Instances of the opposition are legion; e.g., U.S. healthcare for profit; banking for profit, and education for sale. Another example is Enron's cutting off electricity supplies in California, nicely timed blackouts in the height of summer, to blackmail California into accepting punishing price increases. Enron also pulled the same stunt on 29 third-world (vulnerable and easily corruptible) countries. Enron hijacked the water, electricity, and gas supplies of these countries, using contracts established, sanctioned, and enforced with the blessing of the IME which then aided and abetted the compelling of punitive price increases. (7) The West Virginia mining disaster "pit" costs against safety. Exxon Valdez and BP's Deepwater Horizon oil spill exposed the tension between fuel needs and safety/nature/livelihoods. Finally, there is the case of the pollution of Paris' public-water supply that stampeded citizens into purchasing (privately owned) bottled water.

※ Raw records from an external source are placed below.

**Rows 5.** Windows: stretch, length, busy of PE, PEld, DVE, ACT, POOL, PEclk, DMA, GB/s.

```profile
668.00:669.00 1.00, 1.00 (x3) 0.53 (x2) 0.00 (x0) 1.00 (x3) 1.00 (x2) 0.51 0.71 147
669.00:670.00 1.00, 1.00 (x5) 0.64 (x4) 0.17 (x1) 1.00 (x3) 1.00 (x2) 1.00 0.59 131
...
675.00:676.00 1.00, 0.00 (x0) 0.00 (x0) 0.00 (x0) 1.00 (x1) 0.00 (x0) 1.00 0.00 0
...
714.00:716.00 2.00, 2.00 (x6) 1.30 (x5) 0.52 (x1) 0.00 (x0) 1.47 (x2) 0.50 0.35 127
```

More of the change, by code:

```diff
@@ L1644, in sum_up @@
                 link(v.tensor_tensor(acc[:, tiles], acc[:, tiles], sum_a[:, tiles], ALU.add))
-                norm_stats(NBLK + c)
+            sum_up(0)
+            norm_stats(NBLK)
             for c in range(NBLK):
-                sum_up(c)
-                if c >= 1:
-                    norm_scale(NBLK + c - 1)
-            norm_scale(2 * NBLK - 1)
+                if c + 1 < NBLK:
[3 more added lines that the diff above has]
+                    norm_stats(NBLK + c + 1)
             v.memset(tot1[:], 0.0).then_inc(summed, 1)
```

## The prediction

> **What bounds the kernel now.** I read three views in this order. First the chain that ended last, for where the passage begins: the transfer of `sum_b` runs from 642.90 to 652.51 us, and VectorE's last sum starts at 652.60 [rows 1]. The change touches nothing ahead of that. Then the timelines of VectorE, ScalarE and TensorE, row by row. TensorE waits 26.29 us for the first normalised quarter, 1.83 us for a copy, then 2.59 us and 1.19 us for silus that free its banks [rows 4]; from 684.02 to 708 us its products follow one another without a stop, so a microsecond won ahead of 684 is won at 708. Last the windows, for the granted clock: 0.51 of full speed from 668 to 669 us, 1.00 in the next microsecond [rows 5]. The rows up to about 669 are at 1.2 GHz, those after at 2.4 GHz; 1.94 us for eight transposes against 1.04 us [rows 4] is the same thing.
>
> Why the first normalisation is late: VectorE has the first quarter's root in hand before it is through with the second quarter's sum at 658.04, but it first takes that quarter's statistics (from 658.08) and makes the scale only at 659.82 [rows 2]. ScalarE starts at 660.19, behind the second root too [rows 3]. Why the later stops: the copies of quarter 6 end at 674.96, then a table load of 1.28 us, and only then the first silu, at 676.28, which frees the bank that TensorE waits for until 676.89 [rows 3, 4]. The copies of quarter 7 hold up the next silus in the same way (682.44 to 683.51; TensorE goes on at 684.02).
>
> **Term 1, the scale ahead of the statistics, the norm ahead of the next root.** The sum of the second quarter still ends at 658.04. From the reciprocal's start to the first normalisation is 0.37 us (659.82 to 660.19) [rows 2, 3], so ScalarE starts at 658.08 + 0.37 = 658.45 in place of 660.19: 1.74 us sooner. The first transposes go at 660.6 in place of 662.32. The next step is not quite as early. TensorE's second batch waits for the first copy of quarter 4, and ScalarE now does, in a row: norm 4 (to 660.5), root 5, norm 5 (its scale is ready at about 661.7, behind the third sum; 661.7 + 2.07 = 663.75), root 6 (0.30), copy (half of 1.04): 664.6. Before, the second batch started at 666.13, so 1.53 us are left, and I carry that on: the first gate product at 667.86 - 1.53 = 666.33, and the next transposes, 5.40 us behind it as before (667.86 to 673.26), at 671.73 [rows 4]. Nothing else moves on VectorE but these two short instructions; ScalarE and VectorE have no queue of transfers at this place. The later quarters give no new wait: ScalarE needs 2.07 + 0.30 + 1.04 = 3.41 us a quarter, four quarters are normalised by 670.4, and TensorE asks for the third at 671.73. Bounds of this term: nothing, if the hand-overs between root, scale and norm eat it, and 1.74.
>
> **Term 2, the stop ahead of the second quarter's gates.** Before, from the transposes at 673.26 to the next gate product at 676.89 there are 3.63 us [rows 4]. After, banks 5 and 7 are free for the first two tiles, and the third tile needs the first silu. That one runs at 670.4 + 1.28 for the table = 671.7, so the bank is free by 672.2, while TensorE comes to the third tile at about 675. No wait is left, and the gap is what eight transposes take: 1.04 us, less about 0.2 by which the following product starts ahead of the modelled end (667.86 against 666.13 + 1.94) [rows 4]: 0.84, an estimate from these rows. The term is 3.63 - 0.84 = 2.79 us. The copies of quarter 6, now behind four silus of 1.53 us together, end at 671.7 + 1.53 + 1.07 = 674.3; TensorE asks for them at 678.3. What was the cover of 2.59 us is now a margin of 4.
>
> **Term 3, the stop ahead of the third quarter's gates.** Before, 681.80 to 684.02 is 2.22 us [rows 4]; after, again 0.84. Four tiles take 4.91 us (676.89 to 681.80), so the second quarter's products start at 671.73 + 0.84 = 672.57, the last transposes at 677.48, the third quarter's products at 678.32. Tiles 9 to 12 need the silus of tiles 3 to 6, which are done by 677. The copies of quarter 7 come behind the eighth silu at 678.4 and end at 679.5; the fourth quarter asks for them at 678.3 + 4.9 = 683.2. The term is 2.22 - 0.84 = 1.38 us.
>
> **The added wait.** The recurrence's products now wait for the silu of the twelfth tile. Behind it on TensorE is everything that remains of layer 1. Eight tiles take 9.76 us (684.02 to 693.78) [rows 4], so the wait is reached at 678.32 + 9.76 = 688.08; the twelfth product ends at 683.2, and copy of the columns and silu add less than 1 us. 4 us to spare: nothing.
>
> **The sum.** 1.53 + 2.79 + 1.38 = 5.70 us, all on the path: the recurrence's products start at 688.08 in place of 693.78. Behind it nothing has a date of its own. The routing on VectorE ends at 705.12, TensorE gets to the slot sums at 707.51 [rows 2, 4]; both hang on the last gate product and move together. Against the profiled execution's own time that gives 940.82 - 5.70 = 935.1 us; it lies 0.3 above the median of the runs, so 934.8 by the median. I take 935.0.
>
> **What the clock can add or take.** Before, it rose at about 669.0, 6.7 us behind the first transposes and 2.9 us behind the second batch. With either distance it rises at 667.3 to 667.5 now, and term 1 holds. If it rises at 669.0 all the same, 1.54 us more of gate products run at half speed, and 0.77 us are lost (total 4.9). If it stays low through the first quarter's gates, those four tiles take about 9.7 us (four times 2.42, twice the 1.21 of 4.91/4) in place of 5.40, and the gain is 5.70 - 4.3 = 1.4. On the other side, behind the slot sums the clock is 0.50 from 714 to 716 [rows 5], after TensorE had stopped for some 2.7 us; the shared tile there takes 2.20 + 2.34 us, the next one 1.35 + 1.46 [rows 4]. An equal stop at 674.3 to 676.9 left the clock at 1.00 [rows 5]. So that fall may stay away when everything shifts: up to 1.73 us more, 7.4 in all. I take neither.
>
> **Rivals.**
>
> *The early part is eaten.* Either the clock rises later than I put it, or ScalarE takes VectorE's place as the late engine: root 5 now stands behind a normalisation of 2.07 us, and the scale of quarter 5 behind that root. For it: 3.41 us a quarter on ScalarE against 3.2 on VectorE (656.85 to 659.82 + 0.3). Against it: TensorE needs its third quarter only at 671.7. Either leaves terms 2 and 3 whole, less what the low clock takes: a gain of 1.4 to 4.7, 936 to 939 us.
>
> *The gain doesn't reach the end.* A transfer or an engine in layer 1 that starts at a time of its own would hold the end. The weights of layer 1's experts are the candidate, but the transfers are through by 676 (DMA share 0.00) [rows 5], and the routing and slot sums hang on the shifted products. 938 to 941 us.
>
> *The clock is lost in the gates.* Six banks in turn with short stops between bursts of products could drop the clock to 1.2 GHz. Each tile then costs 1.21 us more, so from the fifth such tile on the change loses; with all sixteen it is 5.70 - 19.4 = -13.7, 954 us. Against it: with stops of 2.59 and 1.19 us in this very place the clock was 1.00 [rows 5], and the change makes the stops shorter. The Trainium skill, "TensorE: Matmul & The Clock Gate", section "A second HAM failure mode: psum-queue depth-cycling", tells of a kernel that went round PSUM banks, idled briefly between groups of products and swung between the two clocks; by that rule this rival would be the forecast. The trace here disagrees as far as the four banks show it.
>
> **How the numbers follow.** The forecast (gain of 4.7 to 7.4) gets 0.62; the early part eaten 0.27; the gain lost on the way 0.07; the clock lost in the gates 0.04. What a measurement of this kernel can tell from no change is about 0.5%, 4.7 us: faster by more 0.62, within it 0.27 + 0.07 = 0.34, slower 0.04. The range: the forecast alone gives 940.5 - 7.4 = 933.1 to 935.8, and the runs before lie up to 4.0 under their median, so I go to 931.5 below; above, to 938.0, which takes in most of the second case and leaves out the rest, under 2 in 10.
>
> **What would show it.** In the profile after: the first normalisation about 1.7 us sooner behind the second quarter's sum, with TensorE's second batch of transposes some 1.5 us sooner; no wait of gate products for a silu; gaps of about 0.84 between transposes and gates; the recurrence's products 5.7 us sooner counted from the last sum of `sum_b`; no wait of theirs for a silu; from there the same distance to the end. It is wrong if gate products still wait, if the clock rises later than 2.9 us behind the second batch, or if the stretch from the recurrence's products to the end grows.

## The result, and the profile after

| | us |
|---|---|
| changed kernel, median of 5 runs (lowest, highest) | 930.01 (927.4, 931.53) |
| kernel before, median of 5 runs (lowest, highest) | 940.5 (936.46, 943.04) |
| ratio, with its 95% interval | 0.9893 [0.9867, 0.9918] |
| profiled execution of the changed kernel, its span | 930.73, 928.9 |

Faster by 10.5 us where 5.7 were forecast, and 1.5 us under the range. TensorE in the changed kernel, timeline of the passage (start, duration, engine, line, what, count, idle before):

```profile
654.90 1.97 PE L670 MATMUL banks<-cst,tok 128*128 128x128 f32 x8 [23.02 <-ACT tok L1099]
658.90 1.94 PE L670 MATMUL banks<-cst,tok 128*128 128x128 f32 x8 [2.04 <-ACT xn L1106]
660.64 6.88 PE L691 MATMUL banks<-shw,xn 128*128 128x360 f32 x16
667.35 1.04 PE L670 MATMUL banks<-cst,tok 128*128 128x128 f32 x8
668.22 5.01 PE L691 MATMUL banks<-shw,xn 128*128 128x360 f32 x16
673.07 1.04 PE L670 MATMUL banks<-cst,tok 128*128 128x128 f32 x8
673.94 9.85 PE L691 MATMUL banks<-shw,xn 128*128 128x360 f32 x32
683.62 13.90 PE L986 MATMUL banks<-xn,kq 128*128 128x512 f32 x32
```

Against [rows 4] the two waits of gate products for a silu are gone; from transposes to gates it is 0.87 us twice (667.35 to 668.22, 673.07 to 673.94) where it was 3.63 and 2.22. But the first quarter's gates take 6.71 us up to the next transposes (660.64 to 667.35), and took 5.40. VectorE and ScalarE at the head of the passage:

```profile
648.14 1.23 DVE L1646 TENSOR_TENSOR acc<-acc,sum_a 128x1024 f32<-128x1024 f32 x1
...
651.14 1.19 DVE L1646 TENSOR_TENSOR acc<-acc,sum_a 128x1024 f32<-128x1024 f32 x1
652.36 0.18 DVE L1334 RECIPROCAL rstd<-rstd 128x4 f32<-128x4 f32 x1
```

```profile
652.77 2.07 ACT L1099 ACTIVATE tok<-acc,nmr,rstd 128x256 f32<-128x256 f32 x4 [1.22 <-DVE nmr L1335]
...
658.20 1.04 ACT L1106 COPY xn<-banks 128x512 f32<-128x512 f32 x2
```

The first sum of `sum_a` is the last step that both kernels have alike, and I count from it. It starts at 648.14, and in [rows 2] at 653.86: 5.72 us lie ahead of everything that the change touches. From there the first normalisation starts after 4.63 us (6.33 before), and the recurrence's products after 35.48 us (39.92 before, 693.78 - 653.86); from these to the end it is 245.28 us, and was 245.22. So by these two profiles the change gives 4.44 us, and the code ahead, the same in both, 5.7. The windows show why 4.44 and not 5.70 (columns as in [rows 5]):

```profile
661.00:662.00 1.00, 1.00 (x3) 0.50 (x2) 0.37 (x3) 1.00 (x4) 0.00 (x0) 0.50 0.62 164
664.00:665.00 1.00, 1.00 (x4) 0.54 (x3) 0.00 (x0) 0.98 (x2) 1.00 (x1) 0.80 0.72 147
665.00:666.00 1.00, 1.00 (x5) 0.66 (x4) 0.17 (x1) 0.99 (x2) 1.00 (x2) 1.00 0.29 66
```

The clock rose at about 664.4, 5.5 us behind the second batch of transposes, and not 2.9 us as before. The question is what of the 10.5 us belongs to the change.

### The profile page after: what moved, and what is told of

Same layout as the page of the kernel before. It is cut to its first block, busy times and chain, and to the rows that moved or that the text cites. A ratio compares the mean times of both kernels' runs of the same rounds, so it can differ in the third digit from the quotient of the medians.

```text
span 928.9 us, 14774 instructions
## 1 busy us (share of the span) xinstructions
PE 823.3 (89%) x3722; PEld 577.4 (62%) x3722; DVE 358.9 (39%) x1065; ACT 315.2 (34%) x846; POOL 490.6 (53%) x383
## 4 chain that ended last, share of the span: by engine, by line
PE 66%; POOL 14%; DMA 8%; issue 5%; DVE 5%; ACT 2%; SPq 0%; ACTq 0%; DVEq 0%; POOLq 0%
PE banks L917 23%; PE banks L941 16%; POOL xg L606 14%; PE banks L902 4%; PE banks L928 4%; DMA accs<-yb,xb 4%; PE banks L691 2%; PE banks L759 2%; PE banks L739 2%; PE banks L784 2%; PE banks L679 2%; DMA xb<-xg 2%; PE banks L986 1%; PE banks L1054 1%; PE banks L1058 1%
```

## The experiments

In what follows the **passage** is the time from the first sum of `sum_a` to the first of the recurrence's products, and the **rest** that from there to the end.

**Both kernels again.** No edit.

While American and some European workers cower at threats of redundancy and off-shoring their jobs, there is underreported labor unrest in China, Greece, Spain, and other regions of the globe. The inherent instabilities of the labor commodity are on the rise in different parts of the world. (8) Like Trollope, the lessons from Marx's analysis are as pertinent today as they were in 1860.

Marx's opus is a careful analysis of Capital(ism). Developing from our earlier work [Neimark and Tinker, 1987], we show that Marx [1977, 1992] and his modern-day "students," notably Theodore Adorno, cited extensively in the original 1977 text, has, like Anthony Trollope, a great deal to say about the present crises [Ryan, 1982; Dews, 1986].

First and foremost, both Marx and Adorno argue that capitalism's crises cannot be resolved or cured; they can only be postponed, deferred, or transformed. This is because the underlying contradictions of capitalism remain undisturbed, so that the deep-rooted antinomies remain ever-present [Gamble and Walton, 1976].

Before proceeding, it is important how much we can take from Marx directly and how much we must draw on those who use his mode of analysis. Marx wrote at a time when European nations were still predominantly agrarian economies with a growing migration of labor from country to town. The industrial bourgeoisie was still an emergent class. There were no monopolies on today's scale.

Notwithstanding the temporal limitations of Marx's Capital, Vol. 1, his legacy is a mode of analysis that endures and allows contemporary Marxists to deploy in examining the present. For instance, his identification of surplus value (profit and taxes) as an expropriation from "productive" activity is expressed today in the generation of massive quantities of surplus values by corporations and the state. Modern-day analysis focuses on where the surpluses (profits and taxes) are deployed [Sweezy and Baron, 1966; Mandel, 1975]. For Mandel, for instance, the military has become the primary recipient of the surplus-value largesse, thereby creating a new "department" in the economy and offering an analysis not too remote from Eisenhower's 1961 warning about the Military-Industrial Complex. More recent studies concentrate on the speculative destabilizing movements engendered by the surpluses extracted by the banking sector, used to pump-and-dump entire stock markets [Cooper, 2008; Balakrishnan, 2009].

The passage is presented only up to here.